Quorum Delegation is a novel delegation mechanism that allows users to delegate their voting power to a group of trusted individuals (a quorum) rather than a single delegate. This approach reduces user attention costs and the risk of centralization and collusion while allowing high flexibility in delegation.

2.1. How Quorum Delegation Works

Quorum Delegation (QD) allows users to passively vote by delegating their choice to a group of users. Unlike traditional delegation (1:1), QD allows distributed delegation across multiple users.

1. Delegating members choose and rank a set of delegates.

2. If enough ranked delegates actively vote, their decision forms a Quorum Vote automatically for the user. If not enough ranked delegates actively vote,

3. The outcome of the Quorum Vote is weighted by the delegating member’s voting weight, and sent as input for the final vote tally.

In the example above, the quorum consists of 10 anonymous users of which 6 vote "Yes", 2 vote "No", 1 abstains, and 1 does not participate. The quorum participation threshold is 3/5 (6 users). Since "Yes" exceeds a simple majority (4 votes), the user automatically votes "Yes".

SCF’s implementation of NQG does not allow redelegation of delegating members who don’t actively vote themselves to keep accountability of active voting members and ensure a sufficient number of active voters on each funding decision. Should the number of voting members grow, we may eventually allow redelegation up to a certain amount of hops.

2.1 Definitions of Quorum Delegation in SCF

• Delegating Member: User with Pathfinder, Navigator, or Pilot tier that has selected to delegate a particular vote instead of actively voting for or against a proposal (Pathfinders can only delegate, not vote actively).

• Quorums: Delegating members create four delegate lists or quorums, one for each Project Category: Applications, Financial Protocols, Infrastructure & Services, and Developer Tooling

• Delegate: User with Pilot tier that has nominated themselves to be a delegate of one or more Project Categories.

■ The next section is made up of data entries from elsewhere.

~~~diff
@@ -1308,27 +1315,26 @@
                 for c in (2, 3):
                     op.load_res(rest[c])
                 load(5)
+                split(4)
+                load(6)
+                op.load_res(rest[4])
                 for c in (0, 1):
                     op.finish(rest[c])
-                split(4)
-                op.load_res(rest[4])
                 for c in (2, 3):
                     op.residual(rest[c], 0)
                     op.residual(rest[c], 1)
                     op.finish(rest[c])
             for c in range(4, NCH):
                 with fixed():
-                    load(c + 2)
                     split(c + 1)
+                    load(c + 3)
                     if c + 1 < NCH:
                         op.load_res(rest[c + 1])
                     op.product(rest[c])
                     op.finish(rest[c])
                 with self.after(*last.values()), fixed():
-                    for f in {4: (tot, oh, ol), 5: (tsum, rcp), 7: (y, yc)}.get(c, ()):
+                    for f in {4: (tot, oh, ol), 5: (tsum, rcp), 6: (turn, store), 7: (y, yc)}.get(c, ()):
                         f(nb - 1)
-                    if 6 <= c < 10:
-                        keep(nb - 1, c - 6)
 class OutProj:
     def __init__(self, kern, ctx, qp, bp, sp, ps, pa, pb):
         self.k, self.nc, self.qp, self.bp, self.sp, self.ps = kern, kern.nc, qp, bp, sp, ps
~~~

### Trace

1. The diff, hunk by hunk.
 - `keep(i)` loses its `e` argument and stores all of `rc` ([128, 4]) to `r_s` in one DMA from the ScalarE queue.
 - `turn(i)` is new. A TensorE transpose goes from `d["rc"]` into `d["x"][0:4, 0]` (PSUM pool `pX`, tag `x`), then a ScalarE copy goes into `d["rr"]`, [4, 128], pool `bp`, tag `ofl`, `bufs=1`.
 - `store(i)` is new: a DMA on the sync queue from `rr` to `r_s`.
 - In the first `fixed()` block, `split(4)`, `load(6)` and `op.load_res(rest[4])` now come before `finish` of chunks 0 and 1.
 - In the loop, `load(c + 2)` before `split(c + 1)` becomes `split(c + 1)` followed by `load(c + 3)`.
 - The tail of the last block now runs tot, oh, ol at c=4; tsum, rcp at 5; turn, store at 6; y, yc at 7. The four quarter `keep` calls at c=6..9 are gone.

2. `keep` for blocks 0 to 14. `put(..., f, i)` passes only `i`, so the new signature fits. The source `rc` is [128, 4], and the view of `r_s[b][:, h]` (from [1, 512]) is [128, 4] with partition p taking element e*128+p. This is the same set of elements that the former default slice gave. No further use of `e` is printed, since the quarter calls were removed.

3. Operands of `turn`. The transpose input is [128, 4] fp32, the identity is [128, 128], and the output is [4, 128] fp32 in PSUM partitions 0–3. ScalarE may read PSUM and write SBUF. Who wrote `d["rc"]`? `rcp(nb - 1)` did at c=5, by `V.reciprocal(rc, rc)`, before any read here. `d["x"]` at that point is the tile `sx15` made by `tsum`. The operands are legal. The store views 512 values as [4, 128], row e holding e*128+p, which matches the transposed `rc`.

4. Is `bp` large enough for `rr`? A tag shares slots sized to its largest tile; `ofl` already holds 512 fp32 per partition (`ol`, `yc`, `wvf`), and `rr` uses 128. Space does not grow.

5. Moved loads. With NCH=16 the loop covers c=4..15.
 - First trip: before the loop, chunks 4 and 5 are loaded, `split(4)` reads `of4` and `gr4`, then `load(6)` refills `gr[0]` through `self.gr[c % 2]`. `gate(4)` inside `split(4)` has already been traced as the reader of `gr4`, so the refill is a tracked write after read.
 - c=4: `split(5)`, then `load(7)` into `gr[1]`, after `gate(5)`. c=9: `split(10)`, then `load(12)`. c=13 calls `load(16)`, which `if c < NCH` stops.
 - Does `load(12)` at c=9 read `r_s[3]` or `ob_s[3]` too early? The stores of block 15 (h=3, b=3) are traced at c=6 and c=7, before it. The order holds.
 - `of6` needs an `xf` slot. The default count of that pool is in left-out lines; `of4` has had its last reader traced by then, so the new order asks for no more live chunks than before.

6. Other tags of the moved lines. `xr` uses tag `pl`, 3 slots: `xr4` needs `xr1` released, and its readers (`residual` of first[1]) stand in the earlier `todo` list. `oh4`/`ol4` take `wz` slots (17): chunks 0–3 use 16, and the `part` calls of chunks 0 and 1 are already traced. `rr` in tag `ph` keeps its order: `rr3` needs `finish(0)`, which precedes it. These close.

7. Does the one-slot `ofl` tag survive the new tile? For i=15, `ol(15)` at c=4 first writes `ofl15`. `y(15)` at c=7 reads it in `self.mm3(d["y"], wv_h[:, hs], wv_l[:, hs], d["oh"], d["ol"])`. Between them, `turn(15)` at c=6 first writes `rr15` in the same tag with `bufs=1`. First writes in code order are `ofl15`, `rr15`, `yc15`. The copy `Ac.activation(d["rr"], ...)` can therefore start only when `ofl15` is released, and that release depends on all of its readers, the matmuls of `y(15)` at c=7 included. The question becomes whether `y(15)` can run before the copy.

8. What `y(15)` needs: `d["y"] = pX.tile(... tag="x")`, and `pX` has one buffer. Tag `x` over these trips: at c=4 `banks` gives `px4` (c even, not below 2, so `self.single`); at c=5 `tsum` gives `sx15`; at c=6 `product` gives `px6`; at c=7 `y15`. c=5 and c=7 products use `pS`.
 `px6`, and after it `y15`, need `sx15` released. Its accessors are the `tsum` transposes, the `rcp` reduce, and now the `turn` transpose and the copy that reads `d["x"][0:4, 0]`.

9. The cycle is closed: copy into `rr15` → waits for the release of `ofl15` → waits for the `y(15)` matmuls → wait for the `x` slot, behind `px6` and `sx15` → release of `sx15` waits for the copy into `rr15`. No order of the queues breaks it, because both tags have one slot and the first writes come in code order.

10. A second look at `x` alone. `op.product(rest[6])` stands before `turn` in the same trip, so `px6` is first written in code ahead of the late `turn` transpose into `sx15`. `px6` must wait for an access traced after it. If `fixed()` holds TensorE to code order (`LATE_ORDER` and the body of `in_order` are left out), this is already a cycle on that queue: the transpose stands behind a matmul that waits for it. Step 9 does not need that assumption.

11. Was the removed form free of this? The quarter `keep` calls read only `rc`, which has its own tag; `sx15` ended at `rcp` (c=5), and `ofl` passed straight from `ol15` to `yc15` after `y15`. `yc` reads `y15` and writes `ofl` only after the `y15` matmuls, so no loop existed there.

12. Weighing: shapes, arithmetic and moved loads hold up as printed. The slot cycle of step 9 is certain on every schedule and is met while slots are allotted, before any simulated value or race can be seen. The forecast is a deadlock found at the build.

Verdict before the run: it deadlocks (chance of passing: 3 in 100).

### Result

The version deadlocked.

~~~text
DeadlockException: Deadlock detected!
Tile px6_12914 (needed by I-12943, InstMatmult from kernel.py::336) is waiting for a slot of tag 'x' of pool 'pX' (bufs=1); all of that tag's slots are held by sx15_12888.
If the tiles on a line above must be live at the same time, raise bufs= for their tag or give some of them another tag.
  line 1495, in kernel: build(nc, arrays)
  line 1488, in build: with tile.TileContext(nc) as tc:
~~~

Learn more about the SCF Build Project Categories and nomination process with Category-Specific Delegate Panels.

2.2. Current Parameters of Quorum Delegation in SCF

The current implementation of QD in SCF has fixed parameters with relatively light thresholds to optimize for vote throughput. Some context: in rounds with SCF v5.0 and earlier, we saw a high amount of Abstain votes due to delegating members not actively voting. Lower parameter thresholds in combination with the Category-Specific Delegate nomination process have significantly improved delegate vote throughput.

Parameter	Description	#
Min Quorum Candidates	Minimum size of potential candidates a user must select for their Quorum	6
Max Quorum Candidates	Maximum size of potential candidates a user can select for their Quorum	15
Quorum Participation Threshold	Minimum % of quorum participants needed for a valid vote	5
Quorum Size	Max number of candidates considered in a Quorum Vote	15
Relative Agreement Threshold	Minimum % of agreement required among active votes	51%-67%*

_{*has changed in past few rounds depending on Abstain rate.}

Example Scenario

Example Scenario:

1. Alice (who is a Navigator) chooses to delegate her vote on ‘Applications’ to a quorum of 7 delegates.

2. During a voting round, 5 delegates of the quorum vote "Yes," and 2 delegates vote "No."

3. Since the quorum meets the consensus threshold (51%), Alice's vote (with her own voting power assigned through Neural Governance) is counted as "Yes."

2.2.1. Understanding the difference between the purpose of Trust Graph Neuron and Quorum Delegation

The relationships within the Trust Graph Neuron show correlations with Quorum Delegation as both are focused on trust, but each have a distinct purpose–while it might be assumed that a user would add their delegates to their trusted list of users, they would not necessarily select everyone in their trusted list as delegates (and not everyone would be available, as delegate selection happens quarterly based on nomination).

Trust in the Trust Graph Neuron is expected to be assigned more liberally—a user can assign trust for any reason to help gain reputation for that user— as there is no direct effect on their own choices and voting power. Similarly, a user can assign trust to a high number of other users, while Quorum Delegation is limited.